The message of the film is simple, and it’s one we echo daily here at AIMS Power: The Earth is becoming warmer, faster than ever before, and we need to try to counteract that in any way possible. If you don’t believe me, watch the film, but also take note that this year is the seventh-warmest year in recorded history, according to the World Meteorological Organization

The film conveys this message with breathtaking time-lapse video of the controlled-demolition-like retreat and shrinkage of the world’s glaciers.

Chasing Ice documentaryYou truly must see this if not for the nature and importance of the message then most definitely for the sheer awe-factor of witnessing these monstrosities collapse into the world’s oceans.

The fact is that 95 percent of the Earth’s glaciers (outside of Antarctica) are either retreating or shrinking, and through the past decade or so, it’s done it at a rate twice as fast as the cumulative movement during the 100 years prior in some cases, according to Balog. The problem isn’t that we can’t handle it technologically, economically, or even policy-wise. The problem, he notes in a Ted Talk, is one of perception.
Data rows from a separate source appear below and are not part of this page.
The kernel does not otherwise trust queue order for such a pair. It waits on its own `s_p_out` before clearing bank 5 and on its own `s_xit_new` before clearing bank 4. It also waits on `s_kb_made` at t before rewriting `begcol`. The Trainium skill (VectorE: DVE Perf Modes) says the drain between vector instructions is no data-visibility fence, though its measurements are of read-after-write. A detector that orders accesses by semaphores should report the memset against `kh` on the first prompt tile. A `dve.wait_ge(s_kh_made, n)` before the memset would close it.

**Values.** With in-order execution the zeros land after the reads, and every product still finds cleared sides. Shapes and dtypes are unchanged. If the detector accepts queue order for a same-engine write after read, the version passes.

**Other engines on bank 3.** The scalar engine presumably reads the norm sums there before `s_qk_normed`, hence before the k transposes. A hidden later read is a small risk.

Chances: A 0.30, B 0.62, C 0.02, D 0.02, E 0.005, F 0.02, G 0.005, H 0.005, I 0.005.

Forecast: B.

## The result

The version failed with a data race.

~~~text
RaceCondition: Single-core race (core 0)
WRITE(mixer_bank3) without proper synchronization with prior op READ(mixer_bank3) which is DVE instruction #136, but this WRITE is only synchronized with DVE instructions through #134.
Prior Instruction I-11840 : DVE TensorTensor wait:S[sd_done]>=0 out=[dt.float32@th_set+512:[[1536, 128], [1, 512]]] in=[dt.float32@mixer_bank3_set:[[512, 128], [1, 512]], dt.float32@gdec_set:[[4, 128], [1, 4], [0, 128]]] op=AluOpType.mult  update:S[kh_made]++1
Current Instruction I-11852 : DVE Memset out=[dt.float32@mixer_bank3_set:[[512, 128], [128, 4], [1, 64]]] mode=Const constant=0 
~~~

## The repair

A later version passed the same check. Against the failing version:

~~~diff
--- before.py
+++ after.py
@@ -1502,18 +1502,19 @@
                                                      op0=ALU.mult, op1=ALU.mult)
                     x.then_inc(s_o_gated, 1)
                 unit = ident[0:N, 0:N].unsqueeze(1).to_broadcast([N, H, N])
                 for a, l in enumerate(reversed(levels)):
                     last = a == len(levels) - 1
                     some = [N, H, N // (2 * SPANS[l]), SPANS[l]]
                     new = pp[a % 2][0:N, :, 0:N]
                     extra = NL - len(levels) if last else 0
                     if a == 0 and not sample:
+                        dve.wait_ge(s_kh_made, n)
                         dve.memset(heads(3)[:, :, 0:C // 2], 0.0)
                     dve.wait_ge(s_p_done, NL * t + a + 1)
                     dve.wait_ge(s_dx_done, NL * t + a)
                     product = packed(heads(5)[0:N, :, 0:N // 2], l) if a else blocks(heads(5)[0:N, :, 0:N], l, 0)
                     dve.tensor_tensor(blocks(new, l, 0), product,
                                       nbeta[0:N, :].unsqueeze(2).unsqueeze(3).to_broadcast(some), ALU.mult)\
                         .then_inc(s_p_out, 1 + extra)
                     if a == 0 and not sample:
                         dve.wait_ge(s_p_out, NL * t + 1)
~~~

I can’t help but think that at the core of this problem are big-oil companies dumping money into public relations campaigns to denounce climate change. Common sense will prevail, though, in my opinion.

We can already see the massive gains accrued because of our commitment to solar energy, and it’s impossible to ignore how beneficial it is for our environment.

“Toward the end of last year, installed global photovoltaic generating capacity passed the milestone of 100 gigawatts — enough to meet the energy needs of 30 million households and save more than 53 million tons of carbon dioxide emissions annually, according to a recent report by the EPIA – European Photovoltaic Industry Association, a solar power industry lobby group.” (source: The New York Times)

“Right now, today, the world has installed 130 gigawatts of PV, up from 1.4 gigawatts in 2000,” Wolfgang Palz, a former manager of the European Commission’s development program for renewable energies, told a conference organized by France’s National Center for Scientific Research, CNRS, in Paris last month.” (source: The New York Times)

These realities have resulted in an emissions reduction of 18 percent in Europe by last year, according the European Environment Agency.

I could sit here and throw research paper after research paper, expert opinion after expert opinion at you on the real-life effects of climate change, but isn’t the right direction to take so obvious? Isn’t it so obvious that big-oil conglomerates with billions of dollars have suppressed these realities over fear of losing market share in the energy biz?

“The great irony and tragedy of our time is that a lot of the general public thinks that science is still arguing about this stuff,” says Balog in his Ted Talk.